The petition for review is dismissed for lack of jurisdiction. So ordered.
1. 8 U.S.C. § 1227(a)(2)(A)(iii) provides that “[a]ny alien who is convicted of an aggravated felony at any time after admission is deportable.”
2. 8 U.S.C. § 1101(a)(43)(F) defines the term “aggravated felony” as “a crime of violence (as defined in section 16 of Title 18, but not including a purely political offense) for which the term of imprisonment [is] at least one year.”
3. The amendment appears to misstate the particular provisions pursuant to which petitioner was subject to removal. The INS charged that petitioner was subject to removal under section 237(a)(2)(A)(ii) of the INA for having been convicted of an aggravated felony. The appropriate statute for an aggravated felony, however, is section 237(a)(2)(A)(iii) of the INA, 8 U.S.C. § 1227(a)(2)(A)(iii). The INS further charged that petitioner was subject to removal under section 237(a)(2)(A)(iii) of the INA for having been convicted of a controlled substance offense. But the appropriate statute for a controlled substance offense, language from which the amendment includes, is section 237(a)(2)(B)(i) of the INA, 8 U.S.C. § 1227(a)(2)(B)(i). While multiple controlled substance offenses may amount to an aggravated felony, see Amaral v. INS, 977 F.2d 33 (1st Cir.1992), the amendment only charged a single controlled substance conviction.

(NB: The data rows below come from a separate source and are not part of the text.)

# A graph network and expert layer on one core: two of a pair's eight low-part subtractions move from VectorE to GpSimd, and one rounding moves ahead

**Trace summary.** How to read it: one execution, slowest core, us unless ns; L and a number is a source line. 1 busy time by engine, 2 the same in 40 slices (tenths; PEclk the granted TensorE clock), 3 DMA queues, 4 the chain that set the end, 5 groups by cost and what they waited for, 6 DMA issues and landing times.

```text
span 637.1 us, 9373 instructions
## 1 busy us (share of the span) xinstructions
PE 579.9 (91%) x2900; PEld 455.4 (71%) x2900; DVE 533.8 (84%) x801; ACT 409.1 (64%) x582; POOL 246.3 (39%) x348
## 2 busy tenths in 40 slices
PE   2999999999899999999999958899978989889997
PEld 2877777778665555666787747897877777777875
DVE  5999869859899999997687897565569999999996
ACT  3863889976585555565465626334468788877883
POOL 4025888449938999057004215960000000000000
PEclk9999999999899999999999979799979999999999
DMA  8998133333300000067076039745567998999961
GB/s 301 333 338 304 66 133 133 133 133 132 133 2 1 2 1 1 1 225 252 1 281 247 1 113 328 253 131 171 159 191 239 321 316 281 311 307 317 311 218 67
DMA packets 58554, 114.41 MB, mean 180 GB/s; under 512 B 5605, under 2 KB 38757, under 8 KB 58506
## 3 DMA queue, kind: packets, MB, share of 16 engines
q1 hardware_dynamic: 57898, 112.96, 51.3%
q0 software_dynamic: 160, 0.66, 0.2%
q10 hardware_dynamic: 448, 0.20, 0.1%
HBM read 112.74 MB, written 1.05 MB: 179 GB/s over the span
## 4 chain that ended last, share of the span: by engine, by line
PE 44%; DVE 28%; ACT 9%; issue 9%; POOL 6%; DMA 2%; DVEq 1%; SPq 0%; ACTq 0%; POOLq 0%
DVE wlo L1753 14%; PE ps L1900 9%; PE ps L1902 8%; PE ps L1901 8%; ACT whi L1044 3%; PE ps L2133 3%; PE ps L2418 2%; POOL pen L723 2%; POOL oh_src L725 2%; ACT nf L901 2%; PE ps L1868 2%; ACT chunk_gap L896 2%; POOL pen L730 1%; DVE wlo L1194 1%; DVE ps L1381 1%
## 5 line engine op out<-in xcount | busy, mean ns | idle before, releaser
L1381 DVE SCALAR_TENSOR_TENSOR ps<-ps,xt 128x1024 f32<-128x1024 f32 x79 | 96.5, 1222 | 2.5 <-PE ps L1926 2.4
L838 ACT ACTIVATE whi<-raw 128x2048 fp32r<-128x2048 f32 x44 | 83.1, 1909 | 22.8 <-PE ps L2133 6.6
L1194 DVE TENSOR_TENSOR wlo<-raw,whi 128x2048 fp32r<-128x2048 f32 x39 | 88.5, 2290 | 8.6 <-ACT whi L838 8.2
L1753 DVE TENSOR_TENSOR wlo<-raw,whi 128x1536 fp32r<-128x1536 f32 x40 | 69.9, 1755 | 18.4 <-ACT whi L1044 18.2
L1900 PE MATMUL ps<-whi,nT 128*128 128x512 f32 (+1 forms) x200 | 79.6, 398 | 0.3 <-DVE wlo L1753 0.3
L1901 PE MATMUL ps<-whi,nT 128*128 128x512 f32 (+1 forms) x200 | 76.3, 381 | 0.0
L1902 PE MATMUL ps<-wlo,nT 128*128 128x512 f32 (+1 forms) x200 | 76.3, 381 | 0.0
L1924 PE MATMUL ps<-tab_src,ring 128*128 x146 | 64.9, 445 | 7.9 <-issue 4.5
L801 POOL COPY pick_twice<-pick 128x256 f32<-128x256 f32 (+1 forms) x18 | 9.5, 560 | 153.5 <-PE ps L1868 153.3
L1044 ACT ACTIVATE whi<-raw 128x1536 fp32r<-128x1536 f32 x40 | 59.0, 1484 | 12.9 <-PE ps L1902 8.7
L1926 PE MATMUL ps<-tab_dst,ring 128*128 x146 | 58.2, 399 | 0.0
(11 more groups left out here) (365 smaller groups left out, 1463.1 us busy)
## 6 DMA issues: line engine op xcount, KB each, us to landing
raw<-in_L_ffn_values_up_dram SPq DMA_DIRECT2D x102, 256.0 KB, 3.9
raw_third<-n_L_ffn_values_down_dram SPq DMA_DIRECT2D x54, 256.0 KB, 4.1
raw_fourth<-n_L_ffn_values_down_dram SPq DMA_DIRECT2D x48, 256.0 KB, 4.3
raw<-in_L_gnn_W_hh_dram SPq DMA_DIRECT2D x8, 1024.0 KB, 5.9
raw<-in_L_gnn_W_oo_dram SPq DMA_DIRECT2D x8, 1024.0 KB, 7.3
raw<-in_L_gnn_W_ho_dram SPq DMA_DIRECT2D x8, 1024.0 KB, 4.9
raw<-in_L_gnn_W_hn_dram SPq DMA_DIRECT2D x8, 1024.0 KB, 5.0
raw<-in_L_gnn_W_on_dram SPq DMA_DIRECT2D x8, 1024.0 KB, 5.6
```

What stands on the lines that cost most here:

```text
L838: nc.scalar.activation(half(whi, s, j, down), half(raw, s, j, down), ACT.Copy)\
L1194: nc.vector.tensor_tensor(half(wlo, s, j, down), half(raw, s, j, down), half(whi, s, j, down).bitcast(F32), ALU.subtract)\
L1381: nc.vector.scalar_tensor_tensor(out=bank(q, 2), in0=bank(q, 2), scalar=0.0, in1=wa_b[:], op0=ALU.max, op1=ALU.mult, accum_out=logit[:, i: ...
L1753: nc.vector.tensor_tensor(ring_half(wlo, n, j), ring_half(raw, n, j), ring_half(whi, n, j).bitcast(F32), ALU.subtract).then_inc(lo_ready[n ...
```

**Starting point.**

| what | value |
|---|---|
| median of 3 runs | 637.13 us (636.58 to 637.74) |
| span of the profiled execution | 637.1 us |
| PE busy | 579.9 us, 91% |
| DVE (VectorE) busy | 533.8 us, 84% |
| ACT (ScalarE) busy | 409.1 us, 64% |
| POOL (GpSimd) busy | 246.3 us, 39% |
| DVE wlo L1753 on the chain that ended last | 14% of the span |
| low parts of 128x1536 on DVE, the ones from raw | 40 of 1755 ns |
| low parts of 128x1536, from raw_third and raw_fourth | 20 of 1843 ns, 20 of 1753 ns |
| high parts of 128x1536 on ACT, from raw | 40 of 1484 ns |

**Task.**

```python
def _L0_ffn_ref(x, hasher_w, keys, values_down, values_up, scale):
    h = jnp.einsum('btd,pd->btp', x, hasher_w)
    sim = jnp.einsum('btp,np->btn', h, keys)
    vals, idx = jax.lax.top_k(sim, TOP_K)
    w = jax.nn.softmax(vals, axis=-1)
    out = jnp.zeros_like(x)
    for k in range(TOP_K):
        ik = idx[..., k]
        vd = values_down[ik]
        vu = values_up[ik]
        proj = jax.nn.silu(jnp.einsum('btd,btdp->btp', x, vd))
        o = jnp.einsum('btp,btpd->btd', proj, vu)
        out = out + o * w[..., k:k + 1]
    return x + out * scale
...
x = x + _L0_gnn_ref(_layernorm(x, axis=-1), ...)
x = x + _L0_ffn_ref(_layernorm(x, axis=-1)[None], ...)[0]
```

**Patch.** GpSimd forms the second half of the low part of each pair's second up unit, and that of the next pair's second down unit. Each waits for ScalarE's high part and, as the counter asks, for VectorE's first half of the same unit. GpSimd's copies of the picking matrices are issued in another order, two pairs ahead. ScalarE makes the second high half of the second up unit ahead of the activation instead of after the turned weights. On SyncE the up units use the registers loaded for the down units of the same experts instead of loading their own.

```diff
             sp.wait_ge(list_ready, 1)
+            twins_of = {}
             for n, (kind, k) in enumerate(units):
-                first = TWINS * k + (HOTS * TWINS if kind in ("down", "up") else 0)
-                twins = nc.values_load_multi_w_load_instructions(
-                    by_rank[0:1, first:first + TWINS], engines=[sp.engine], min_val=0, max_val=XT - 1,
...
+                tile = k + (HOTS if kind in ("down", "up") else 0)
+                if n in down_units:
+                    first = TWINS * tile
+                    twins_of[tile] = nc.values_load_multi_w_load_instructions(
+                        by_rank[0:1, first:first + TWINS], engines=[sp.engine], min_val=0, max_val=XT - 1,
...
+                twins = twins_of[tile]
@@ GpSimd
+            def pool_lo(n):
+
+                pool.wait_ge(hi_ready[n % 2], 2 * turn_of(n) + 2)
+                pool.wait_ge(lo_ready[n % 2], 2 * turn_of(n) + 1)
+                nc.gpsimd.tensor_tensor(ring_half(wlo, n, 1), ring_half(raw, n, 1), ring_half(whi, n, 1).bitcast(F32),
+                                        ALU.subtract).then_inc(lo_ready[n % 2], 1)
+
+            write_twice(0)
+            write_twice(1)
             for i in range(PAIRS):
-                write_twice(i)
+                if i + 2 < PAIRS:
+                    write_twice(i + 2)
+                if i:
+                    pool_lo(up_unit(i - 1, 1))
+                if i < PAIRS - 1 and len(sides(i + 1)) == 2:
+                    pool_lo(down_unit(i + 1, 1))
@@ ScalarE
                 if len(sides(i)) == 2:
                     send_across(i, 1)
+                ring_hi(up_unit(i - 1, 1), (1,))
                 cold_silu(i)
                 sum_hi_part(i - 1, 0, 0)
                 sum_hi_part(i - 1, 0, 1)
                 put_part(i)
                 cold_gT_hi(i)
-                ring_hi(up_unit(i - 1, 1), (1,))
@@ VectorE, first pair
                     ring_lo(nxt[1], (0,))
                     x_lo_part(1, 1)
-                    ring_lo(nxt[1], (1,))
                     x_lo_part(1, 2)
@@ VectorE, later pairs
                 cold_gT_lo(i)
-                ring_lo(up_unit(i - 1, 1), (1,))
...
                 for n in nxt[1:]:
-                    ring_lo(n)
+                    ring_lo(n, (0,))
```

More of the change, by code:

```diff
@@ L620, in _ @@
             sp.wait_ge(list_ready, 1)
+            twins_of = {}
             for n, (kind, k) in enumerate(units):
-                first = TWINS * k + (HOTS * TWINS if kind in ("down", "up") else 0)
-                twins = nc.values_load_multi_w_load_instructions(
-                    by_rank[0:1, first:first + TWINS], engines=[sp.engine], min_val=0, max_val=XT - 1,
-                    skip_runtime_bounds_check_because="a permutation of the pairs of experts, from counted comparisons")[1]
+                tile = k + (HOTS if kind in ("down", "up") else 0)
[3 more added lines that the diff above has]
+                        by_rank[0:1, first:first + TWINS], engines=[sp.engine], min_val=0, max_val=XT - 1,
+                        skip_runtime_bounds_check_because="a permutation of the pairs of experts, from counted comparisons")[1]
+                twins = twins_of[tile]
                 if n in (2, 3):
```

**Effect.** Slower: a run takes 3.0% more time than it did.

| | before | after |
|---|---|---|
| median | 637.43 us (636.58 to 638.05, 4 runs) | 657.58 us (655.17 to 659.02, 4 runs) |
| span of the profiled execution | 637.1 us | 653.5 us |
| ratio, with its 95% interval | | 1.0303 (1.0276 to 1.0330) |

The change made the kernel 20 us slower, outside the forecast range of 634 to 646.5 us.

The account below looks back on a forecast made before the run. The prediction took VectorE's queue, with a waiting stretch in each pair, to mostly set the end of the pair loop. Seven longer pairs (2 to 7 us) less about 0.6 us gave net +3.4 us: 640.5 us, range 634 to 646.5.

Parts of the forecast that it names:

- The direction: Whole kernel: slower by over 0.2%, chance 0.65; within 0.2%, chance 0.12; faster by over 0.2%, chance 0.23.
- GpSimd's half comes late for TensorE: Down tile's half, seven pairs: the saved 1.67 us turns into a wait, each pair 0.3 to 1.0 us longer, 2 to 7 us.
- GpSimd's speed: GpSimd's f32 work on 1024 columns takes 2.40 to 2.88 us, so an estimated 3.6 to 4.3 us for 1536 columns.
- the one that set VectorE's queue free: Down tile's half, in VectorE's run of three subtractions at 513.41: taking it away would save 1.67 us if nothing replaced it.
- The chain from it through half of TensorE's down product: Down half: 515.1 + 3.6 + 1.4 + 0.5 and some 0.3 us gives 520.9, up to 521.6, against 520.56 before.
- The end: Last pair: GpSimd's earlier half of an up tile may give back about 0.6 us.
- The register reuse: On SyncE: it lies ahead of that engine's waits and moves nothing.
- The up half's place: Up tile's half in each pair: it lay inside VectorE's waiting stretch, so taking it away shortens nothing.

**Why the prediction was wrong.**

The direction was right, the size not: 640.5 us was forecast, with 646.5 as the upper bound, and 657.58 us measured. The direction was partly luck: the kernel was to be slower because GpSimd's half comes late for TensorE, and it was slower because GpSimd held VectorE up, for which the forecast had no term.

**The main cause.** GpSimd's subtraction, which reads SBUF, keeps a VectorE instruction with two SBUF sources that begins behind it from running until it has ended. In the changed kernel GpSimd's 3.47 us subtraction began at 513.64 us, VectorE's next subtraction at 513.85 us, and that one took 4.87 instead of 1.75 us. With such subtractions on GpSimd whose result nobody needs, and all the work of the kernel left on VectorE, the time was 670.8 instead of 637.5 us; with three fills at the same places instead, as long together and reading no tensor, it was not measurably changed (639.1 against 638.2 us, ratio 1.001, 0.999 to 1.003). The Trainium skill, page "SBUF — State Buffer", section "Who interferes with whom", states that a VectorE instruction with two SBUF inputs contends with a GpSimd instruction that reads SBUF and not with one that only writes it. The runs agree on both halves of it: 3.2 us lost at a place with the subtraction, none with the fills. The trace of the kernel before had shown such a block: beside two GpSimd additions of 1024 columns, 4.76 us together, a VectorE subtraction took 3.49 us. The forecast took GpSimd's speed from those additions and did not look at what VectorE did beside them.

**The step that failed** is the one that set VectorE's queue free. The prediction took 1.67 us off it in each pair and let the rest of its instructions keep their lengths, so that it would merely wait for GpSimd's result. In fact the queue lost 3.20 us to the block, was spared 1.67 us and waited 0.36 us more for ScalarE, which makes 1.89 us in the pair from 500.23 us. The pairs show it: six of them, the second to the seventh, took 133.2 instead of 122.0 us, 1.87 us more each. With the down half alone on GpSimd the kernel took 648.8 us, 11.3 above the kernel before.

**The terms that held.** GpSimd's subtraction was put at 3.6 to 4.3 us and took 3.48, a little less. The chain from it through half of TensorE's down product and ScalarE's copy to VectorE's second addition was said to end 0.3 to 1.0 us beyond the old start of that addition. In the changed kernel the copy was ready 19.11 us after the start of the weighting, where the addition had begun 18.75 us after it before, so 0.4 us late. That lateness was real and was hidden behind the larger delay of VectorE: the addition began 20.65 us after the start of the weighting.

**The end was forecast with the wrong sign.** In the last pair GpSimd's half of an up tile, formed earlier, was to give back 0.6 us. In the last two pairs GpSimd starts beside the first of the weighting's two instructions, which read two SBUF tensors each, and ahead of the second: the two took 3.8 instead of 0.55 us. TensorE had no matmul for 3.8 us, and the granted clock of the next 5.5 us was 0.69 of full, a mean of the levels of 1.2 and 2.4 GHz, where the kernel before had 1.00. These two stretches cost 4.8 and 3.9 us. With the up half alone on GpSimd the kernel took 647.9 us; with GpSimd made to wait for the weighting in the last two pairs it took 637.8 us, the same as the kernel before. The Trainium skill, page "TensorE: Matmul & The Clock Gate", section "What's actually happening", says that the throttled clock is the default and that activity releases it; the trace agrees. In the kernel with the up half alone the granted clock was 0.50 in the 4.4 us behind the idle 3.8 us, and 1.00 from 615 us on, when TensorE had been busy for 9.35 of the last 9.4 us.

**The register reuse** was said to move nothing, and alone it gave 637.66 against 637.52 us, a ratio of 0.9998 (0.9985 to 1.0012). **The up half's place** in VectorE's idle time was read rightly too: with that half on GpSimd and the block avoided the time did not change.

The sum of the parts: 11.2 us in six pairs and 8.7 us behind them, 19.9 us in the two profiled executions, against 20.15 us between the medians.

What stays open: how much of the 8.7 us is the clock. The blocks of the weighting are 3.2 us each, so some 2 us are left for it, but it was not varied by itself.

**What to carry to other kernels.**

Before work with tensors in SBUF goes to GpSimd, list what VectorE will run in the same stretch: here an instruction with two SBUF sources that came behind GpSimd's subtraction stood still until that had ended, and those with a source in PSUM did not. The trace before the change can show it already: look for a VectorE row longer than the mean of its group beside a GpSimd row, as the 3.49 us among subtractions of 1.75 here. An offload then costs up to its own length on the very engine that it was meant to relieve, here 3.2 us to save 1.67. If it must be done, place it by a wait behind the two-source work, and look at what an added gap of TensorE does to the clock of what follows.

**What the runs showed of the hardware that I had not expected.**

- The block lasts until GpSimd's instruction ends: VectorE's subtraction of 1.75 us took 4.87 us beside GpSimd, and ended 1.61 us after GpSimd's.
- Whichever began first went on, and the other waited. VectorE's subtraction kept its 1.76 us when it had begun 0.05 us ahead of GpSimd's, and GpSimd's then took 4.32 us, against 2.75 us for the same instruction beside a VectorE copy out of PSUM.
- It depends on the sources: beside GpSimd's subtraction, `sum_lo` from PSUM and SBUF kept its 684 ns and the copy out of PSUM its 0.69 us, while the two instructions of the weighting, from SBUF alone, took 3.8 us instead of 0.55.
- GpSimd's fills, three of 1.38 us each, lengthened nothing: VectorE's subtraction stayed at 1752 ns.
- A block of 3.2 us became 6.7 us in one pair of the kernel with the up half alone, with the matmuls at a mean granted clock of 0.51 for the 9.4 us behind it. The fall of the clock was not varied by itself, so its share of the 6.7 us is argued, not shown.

4. Former section 212(c) of the INA, 8 U.S.C. § 1182(c), granted the Attorney General broad discretion to provide relief from exclusion and deportation to lawful permanent residents convicted of certain criminal offenses who had resided in the United States for seven consecutive years. In 1996, Congress passed the Illegal Immigration Reform and Immigrant Responsibility Act of 1996 (IIRIRA) which, inter alia, repealed section 212(c) and replaced it with a new form of discretionary relief, “cancellation of removal,” under section 240A of the INA, 8 U.S.C. § 1229b, which restricts eligibility for relief to a narrower class of candidates than did section 212(c). See Pub.L. No. 104-208, 110 Stat. 3009-546 (1996); INS v. St. Cyr, 533 U.S. 289, 297, 121 S.Ct. 2271, 150 L.Ed.2d 347 (2001). That class, so narrowed, does not include anyone “convicted of any aggravated felony.” Id. (quoting 8 U.S.C. § 1229b(a)(3)). In St. Cyr, the Supreme Court held that the repeal of section 212(c) by the IIRIRA did not apply retroactively to an alien who pled guilty to an aggravated felony prior to the repeal. Id. at 315, 121 S.Ct. 2271.
5. It appears that the wrong zip code had been provided, but petitioner asserted that Federal Express had the remaining proper information in order to deliver the brief.
LEVIN H. CAMPBELL, Senior Circuit Judge.